Jdg 5:3-5   3  Hear, ye kings; give ear, ye princes!
I, to the Lord will I sing,
Will sing praise to the Lord, the God of Israel.   4  Lord, when Thou wentest out from Seir,
When Thou marchedst out of the fields of Edom,
The earth trembled, and the heavens also dropped;
The clouds also dropped water.   5  The mountains shook before the Lord,
Sinai there before the Lord, the God of Israel.

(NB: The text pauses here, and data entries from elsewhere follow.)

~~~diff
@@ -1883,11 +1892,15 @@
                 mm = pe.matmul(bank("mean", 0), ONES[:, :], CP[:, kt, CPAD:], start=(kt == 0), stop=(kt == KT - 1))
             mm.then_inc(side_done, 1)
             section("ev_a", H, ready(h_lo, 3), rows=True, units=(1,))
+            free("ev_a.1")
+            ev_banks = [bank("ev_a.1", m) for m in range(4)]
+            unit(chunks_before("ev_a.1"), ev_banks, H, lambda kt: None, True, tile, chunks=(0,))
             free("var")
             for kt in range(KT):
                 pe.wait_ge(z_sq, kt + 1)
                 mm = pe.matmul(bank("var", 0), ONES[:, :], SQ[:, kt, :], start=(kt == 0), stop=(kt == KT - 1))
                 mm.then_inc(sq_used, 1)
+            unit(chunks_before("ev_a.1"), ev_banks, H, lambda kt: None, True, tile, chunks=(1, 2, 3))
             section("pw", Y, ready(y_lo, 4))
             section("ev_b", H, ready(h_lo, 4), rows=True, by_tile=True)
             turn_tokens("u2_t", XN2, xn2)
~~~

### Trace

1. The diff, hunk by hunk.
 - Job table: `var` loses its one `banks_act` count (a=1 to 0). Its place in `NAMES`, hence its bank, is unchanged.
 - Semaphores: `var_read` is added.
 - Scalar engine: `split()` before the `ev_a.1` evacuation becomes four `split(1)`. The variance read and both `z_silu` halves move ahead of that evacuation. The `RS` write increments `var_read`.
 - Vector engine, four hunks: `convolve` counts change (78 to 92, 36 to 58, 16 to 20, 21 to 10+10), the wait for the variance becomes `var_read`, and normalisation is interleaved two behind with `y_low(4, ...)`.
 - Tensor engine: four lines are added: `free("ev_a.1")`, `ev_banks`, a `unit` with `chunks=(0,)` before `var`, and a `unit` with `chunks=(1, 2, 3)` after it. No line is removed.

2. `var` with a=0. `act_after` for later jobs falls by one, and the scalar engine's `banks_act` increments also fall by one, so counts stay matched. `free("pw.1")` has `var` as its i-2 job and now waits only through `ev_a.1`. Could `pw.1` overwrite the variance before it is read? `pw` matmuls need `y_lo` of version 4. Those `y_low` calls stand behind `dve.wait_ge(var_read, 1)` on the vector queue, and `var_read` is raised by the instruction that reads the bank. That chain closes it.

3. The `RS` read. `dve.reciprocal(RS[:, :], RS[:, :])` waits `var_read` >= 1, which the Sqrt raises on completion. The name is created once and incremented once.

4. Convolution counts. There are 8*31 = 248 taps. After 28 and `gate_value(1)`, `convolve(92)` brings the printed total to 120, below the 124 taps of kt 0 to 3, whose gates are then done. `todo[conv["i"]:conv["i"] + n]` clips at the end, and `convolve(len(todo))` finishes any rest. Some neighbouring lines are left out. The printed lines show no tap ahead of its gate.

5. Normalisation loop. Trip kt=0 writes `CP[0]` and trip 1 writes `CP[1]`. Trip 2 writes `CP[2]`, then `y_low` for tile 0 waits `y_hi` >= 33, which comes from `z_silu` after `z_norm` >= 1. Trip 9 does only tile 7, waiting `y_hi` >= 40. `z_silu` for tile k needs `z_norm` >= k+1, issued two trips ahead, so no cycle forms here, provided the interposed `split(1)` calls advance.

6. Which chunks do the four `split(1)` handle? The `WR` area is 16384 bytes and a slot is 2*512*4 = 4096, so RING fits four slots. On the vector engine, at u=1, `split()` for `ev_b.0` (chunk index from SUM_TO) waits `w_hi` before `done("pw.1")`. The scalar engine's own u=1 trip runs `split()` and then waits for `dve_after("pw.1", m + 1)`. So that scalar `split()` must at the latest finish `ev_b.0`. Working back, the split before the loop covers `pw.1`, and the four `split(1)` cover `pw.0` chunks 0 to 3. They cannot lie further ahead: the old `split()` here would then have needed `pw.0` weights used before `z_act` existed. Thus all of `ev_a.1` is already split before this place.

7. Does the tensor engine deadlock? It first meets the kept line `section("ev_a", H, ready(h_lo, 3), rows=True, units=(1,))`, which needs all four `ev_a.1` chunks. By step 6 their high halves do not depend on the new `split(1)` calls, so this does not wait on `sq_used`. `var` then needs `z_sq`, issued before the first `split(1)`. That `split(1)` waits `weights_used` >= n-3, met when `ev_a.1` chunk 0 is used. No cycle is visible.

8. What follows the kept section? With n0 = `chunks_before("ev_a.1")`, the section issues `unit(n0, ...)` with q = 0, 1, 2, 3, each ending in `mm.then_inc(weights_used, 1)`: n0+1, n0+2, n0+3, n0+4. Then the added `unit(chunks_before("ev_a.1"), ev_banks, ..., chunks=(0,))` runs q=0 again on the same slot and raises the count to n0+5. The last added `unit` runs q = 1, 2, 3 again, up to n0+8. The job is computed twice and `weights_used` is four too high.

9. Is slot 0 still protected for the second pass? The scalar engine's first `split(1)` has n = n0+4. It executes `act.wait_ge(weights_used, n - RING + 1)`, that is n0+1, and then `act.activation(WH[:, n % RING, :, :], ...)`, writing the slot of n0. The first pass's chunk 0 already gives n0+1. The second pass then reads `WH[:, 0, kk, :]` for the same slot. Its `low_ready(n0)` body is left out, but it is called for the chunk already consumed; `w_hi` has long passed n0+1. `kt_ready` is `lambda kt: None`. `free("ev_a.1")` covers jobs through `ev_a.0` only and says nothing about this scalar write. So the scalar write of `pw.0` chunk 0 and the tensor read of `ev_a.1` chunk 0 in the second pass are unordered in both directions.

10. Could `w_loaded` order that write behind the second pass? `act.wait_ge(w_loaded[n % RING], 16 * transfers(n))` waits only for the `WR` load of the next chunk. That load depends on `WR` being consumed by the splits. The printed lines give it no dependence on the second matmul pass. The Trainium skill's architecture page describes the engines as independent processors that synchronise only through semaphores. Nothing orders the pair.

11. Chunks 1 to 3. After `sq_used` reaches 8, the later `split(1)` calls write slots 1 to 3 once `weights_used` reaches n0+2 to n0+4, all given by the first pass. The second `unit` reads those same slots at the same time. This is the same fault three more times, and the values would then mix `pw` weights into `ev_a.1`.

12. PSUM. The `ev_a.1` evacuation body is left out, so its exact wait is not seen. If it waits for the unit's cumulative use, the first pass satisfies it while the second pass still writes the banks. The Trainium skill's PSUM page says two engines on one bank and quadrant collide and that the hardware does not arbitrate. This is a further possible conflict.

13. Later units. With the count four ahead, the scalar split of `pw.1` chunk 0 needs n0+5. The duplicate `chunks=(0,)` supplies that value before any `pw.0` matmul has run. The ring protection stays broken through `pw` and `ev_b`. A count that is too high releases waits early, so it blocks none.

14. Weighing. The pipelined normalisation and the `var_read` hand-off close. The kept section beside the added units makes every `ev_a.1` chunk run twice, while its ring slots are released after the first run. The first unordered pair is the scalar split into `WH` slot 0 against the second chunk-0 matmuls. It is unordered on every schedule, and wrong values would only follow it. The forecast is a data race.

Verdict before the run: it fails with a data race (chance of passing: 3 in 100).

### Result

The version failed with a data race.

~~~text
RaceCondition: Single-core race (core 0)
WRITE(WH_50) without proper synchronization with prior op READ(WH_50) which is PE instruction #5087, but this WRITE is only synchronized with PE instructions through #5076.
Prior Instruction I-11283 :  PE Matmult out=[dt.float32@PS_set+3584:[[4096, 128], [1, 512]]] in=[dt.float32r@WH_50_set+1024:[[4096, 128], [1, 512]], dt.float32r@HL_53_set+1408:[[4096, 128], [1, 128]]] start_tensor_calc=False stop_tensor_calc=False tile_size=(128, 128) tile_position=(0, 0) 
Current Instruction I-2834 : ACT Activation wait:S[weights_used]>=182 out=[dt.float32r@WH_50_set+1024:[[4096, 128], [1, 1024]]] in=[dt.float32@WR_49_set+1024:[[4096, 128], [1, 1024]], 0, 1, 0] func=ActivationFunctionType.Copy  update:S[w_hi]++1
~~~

The “kings and princes” are not the rulers in Israel, for Israel had no kings at that time, but the kings and princes of the heathen nations, as in Psa 2:2. These were to discern the mighty acts of Jehovah in Israel, and learn to fear Jehovah as the almighty God. For the song to be sung applies to Him, the God of Israel. זמּר, ψάλλειν, is the technical expression for singing with an instrumental accompaniment (see at Exo 15:2).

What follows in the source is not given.